Steht allerdings die Möglichkeit einer Unfallmanipulation im Raum, so handelt der Versicherungsnehmer grundsätzlich nicht mutwillig im Sinne von § 114 S.1 ZPO, wenn er die Vertretung durch einen eigenen Anwalt begehrt (vgl. BGH VersR 2010, 1472; OLG Köln VersR 1997, 597). Der Kfz-​Haftpflichtversicherer, der von einem gestellten Unfall ausgeht, kann zwar im wegen der Nebenintervention für einen Versicherungsnehmer Klageabweisung beantragen, es besteht jedoch eine Interessenkollision, wenn der Versicherer als auch die versicherte Person vertreten werden und gegen deren Willen behauptet wird, der Unfall sei manipuliert. Zudem ist es für den Versicherten von besonderen Interesse, ob die Klage im Hinblick auf das Vorliegen eines manipulierten Verkehrsunfalls abgewiesen wird. In einem solchen Fall würde eine verständige, nicht hilfsbedürftige Partei, ihre Rechte durch einen eigenen Anwalt wahrnehmen.

2. Voraussetzung für die Gewährung von Prozesskostenhilfe ist jedoch darüber hinaus, dass die Rechtsverteidigung hinreichende Aussicht auf Erfolg hat. Insoweit fehlt es an einem der Verteidigung dienenden konkreten Vortrag der Beklagten zu 1), so dass das Gericht die Erfolgsaussicht der Rechtsverteidigung nicht prüfen kann. Weder im Schriftsatz vom 08.10.2012, noch im Termin vor dem Landgericht Aachen am 23.10.2012 und mit der Beschwerdebegründung hat die Beklagte zu 1) zu den gegen sie gerichteten Ansprüchen Stellung genommen und ihr Verteidigungsvorbringen dargelegt.

Soweit lediglich ausgeführt wird, Grund für die Bestellung des Prozessbevollmächtigten für die Beklagte zu 1) sei der Inhalt des Schriftsatzes der Beklagten zu 2) vom 19.04.2012, "u.a. ansatzweise, dass man der Beklagten zu 1) offensichtlich einen Versicherungsbetrug unterstelle", handelt es sich nicht um eine Erwiderung auf die Klage. Die Beklagte zu1) hat auch im weiteren Beschwerdeverfahren zur Klage inhaltlich nicht Stellung genommen.
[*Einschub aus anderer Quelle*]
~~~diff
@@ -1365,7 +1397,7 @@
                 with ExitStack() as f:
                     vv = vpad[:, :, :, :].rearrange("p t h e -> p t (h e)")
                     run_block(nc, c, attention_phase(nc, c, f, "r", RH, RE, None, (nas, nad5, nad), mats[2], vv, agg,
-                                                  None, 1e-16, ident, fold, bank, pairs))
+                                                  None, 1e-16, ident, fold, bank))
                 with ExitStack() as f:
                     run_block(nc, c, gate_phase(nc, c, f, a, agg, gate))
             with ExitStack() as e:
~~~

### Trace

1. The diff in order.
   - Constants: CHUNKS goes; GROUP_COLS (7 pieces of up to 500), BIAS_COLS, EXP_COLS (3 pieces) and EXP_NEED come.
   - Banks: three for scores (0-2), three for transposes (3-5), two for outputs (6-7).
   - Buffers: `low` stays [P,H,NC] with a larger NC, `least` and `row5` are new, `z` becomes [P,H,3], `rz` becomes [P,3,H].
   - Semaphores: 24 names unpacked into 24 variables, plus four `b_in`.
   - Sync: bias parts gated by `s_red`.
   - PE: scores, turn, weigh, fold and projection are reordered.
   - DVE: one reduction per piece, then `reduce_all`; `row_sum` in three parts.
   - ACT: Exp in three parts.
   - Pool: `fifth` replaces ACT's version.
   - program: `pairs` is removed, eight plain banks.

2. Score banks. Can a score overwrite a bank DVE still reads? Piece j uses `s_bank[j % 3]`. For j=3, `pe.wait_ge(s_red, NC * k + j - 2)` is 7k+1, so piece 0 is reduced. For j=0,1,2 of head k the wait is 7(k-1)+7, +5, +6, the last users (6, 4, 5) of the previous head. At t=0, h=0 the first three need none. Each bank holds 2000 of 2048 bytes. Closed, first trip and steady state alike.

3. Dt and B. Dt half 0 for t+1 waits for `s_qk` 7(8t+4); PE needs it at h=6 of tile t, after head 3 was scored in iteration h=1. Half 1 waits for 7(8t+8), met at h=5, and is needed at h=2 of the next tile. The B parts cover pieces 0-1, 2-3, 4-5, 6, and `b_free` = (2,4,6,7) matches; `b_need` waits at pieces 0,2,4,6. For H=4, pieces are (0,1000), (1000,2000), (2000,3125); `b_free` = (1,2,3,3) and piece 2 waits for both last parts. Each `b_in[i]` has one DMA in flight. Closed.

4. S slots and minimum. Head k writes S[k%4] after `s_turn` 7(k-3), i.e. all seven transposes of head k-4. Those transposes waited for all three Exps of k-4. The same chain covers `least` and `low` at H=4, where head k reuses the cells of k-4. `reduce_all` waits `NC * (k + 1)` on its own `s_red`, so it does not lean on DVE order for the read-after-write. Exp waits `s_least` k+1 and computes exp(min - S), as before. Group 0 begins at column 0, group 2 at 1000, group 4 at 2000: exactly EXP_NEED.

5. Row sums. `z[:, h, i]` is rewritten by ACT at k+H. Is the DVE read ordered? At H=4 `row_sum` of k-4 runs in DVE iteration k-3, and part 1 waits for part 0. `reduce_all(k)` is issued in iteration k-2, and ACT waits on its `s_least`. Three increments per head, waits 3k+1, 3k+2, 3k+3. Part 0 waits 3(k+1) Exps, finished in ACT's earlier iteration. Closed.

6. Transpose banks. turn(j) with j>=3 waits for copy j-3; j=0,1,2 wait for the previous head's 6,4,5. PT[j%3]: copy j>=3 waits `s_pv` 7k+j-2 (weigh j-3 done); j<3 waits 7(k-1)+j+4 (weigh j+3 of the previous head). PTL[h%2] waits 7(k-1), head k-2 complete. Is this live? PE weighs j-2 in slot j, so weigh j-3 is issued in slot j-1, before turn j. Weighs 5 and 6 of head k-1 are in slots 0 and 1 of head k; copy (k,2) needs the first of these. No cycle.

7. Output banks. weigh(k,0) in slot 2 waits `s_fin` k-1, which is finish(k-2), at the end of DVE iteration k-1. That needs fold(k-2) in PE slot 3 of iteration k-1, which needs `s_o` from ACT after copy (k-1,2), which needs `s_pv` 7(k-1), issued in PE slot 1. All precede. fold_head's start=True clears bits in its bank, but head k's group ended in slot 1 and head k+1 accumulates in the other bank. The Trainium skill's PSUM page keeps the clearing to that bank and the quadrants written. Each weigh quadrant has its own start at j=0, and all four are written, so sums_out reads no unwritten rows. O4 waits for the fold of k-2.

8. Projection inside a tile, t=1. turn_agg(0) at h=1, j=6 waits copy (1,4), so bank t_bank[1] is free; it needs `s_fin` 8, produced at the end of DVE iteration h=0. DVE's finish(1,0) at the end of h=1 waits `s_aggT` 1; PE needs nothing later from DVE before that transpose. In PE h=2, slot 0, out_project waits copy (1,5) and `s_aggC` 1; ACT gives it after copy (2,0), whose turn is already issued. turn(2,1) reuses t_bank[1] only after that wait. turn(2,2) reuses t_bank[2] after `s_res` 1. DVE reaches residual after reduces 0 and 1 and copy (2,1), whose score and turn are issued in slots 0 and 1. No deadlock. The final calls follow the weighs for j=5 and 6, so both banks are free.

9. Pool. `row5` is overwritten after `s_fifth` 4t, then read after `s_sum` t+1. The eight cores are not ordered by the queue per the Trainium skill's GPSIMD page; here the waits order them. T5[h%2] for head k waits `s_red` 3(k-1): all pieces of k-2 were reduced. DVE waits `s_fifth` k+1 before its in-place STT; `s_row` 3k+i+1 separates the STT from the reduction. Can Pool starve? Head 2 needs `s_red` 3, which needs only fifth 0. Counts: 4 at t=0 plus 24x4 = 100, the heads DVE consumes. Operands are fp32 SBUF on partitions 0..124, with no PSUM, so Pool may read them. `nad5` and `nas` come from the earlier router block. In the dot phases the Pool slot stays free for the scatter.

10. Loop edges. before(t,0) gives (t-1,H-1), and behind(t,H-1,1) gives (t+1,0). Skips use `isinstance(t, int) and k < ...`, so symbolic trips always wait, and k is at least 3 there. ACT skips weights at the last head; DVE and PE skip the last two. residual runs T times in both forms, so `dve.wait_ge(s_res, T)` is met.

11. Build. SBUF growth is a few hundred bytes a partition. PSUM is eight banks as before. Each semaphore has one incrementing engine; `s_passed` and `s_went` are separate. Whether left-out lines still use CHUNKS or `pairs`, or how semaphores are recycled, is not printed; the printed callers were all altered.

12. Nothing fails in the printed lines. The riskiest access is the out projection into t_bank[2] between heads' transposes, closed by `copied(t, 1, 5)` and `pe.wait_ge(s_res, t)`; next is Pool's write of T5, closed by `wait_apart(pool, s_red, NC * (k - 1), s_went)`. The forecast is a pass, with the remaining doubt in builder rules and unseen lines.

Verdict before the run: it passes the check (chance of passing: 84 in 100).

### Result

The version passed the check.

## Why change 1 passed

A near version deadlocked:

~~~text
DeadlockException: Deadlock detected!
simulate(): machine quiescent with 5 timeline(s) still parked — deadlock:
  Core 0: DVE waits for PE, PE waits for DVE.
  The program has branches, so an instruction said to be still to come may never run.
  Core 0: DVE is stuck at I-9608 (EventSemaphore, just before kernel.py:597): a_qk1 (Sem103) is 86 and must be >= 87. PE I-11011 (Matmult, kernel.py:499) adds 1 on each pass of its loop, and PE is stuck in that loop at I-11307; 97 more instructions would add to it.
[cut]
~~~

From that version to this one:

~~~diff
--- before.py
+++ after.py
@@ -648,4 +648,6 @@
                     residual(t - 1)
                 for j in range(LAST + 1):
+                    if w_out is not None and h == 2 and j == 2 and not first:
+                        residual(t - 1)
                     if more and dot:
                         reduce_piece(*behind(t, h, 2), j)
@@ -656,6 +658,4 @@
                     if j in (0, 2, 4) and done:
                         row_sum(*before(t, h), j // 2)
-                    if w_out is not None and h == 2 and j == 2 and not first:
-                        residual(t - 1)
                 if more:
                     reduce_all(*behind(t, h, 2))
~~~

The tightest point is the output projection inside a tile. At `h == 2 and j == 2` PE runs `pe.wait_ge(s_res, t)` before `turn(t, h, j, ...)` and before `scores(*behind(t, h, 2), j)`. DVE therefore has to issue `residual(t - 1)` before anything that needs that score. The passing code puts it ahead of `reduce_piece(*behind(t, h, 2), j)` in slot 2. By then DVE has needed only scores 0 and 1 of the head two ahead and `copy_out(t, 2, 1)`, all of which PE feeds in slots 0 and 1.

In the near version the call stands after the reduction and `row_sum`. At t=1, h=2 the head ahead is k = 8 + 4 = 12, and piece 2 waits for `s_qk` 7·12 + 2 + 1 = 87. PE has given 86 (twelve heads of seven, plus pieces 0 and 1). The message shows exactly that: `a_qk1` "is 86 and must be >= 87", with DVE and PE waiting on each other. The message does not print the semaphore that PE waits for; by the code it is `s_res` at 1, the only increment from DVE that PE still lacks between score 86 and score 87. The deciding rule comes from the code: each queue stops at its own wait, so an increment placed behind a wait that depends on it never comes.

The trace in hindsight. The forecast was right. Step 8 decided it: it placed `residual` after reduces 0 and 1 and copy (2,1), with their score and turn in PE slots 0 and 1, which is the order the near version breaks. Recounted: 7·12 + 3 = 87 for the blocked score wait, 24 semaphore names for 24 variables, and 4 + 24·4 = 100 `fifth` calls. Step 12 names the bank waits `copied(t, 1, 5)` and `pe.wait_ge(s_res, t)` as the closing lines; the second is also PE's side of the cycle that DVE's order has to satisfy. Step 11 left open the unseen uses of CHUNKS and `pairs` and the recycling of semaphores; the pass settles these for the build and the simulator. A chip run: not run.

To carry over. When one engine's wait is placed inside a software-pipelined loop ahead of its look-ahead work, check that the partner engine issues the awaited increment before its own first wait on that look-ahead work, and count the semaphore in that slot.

Danach hat das Landgericht die Voraussetzungen der Gewährung von Prozesskostenhilfe für die Rechtsverteidigung der Beklagten zu 1) zutreffend verneint.

III.

Eine Kostenentscheidung ist nicht veranlasst, § 127 Abs. 4 ZPO.

Die Voraussetzungen des § 574 ZPO liegen nicht vor.